Le pale eoliche, un po’ di verità sul presunto killer degli uccelli


Author: Leonardo Berlen QualEnergia.it

Uno studio affina la ricerca dell’impatto dell’energia eolica sull’avifauna. Ne emergono dati molto interessanti e qualche soluzione.

Quando cominciò a diffondersi l’energia eolica, su quella fonte piovvero accuse di ogni tipo, alcune discutibili, ma non infondate, come quella di impattare sul paesaggio, e altre più surreali, come quella di far impazzire il bestiame, per il continuo movimento delle pale.

Pian piano nel mondo le comunità (un po’ meno in Italia…) sembrano aver imparato ad accettare di convivere con le torri eoliche, anche nell’ottica del “male minore”: un rimedio magari invadente, ma necessario per tentare di evitare il disastro climatico.

C’è però una critica che è rimasta appiccicata alla fonte eolica, e che fa particolarmente male a chi la difende, essendo spesso esso stesso un ambientalista: quella di essere un “killer di uccelli”, uccidendone a frotte per le collisioni contro le loro pale.

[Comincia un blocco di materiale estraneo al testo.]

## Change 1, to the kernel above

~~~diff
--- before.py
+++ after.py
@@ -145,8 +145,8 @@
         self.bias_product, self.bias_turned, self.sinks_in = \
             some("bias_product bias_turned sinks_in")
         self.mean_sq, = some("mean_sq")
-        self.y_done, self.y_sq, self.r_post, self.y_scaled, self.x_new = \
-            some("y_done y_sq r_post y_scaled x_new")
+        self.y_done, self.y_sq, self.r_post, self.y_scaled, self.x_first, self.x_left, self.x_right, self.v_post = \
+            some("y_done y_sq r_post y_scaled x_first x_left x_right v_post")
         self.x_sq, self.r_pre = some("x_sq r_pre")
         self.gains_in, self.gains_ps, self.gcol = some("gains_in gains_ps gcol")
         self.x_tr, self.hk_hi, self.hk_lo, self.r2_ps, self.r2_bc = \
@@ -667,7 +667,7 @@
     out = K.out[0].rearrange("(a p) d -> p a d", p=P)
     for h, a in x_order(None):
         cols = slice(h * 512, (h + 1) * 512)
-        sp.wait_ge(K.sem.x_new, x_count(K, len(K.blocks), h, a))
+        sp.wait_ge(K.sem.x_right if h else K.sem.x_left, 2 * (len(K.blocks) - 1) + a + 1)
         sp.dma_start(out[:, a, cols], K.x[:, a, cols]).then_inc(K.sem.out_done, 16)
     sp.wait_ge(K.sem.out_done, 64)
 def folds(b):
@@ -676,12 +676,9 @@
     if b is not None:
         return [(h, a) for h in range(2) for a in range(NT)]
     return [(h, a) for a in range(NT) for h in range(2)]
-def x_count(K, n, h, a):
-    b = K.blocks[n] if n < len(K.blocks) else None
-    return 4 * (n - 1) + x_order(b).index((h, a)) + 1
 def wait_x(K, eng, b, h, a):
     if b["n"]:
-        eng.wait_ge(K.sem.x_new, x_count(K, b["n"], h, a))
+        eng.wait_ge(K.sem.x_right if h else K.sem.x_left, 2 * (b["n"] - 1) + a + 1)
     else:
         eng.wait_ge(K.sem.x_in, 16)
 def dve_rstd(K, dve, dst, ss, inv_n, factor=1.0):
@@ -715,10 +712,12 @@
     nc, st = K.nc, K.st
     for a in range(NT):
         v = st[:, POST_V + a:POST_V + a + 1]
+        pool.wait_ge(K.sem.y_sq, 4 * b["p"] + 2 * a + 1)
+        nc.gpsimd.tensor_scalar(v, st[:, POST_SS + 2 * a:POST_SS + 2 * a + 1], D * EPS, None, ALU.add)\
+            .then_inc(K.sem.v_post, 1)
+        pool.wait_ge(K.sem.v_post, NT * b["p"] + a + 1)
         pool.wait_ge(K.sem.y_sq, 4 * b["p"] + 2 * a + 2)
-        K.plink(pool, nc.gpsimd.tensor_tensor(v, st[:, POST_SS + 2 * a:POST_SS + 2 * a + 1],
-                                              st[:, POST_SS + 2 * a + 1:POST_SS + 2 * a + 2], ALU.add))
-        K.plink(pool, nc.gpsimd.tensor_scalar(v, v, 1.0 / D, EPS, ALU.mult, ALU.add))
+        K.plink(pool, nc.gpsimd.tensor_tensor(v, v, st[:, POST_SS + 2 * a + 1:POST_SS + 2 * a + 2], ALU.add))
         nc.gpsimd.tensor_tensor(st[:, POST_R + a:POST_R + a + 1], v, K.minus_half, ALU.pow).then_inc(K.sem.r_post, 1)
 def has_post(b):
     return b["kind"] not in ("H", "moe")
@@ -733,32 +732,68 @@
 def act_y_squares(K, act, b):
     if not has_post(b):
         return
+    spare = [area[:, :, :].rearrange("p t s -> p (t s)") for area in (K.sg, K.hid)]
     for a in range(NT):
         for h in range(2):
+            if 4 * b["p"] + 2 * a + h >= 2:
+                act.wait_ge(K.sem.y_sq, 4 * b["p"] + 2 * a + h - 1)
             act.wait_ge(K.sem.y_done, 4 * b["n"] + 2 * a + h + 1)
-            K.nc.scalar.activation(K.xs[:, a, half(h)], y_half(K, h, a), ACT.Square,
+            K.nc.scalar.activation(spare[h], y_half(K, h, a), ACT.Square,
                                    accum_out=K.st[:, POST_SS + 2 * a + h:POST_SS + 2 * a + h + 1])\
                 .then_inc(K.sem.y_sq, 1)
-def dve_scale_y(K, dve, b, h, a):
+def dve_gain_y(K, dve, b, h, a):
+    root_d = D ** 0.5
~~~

A molti sembra impossibile che un agilissimo volatile, in genere dotato di vista acuta, cozzi contro una gigantesca turbina eolica, le cui pale sembrano muoversi così lentamente: in realtà nelle turbine più grandi, la circonferenza percorsa ad ogni giro è così lunga, che la punta della pala si muove a 80 metri al secondo, 280 km/h, potendo così sorprendere anche l’uccello più veloce.

«Inoltre – aggiunge Marco Dinetti, ecologo urbano della Lega italiana protezione uccelli (Lipu) – le torri e le pale eoliche sono dipinte di bianco: nelle mattinate di nebbia, può quindi accadere che un uccello ci sbatta contro anche se sono ferme, non distinguendole in tempo. Per ridurre questo effetto, basterebbe marcare le turbine con qualche colore vivace, per renderle più visibili».

Insomma sì, è vero, le turbine eoliche uccidono gli uccelli (e i pipistrelli, che sono così delicati che basta la variazione di pressione atmosferica provocata dal movimento della pala, per danneggiargli i polmoni).

Il punto, però, è quanti ne uccidono? Sono così “assassine” che i benefici ambientali che portano, riducendo il cambiamento climatico, non compensano la strage? Oppure gli uccelli caduti sotto le torri eoliche sono un prezzo accettabile da pagare?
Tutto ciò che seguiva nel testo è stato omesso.